Task statement>
When the word "program" shows up in a line of the data below, copy that whole line.

Provided entries>
________________________________________

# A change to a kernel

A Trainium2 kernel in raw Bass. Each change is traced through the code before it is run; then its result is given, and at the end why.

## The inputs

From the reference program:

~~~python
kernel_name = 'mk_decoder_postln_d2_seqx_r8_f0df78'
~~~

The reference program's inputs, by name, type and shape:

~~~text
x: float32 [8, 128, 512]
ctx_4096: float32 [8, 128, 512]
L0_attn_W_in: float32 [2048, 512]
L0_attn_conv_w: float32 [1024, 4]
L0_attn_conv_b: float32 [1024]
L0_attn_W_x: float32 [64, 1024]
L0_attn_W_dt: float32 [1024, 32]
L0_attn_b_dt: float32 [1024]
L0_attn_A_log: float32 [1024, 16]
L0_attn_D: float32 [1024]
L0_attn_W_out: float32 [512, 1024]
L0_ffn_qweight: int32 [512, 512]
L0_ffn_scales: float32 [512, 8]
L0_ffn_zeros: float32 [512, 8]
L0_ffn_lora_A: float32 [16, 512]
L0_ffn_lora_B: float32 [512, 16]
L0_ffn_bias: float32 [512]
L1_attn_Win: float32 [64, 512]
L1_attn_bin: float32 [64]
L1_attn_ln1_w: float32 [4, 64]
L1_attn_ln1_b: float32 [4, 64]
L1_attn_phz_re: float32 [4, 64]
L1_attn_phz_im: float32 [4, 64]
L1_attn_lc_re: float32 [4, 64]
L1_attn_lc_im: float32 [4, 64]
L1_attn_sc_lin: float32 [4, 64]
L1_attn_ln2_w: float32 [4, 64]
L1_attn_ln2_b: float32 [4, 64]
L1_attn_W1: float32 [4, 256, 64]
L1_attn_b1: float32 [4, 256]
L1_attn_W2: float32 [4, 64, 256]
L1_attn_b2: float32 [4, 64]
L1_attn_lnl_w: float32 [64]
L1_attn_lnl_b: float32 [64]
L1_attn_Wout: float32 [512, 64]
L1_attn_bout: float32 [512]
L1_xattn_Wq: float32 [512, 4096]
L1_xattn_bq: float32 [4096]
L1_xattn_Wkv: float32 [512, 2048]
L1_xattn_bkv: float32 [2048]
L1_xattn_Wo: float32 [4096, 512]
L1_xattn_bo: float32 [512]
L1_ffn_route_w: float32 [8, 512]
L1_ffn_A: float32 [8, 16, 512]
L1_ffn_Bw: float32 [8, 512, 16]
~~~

________________________________________

Task response>
From the reference program:
The reference program's inputs, by name, type and shape:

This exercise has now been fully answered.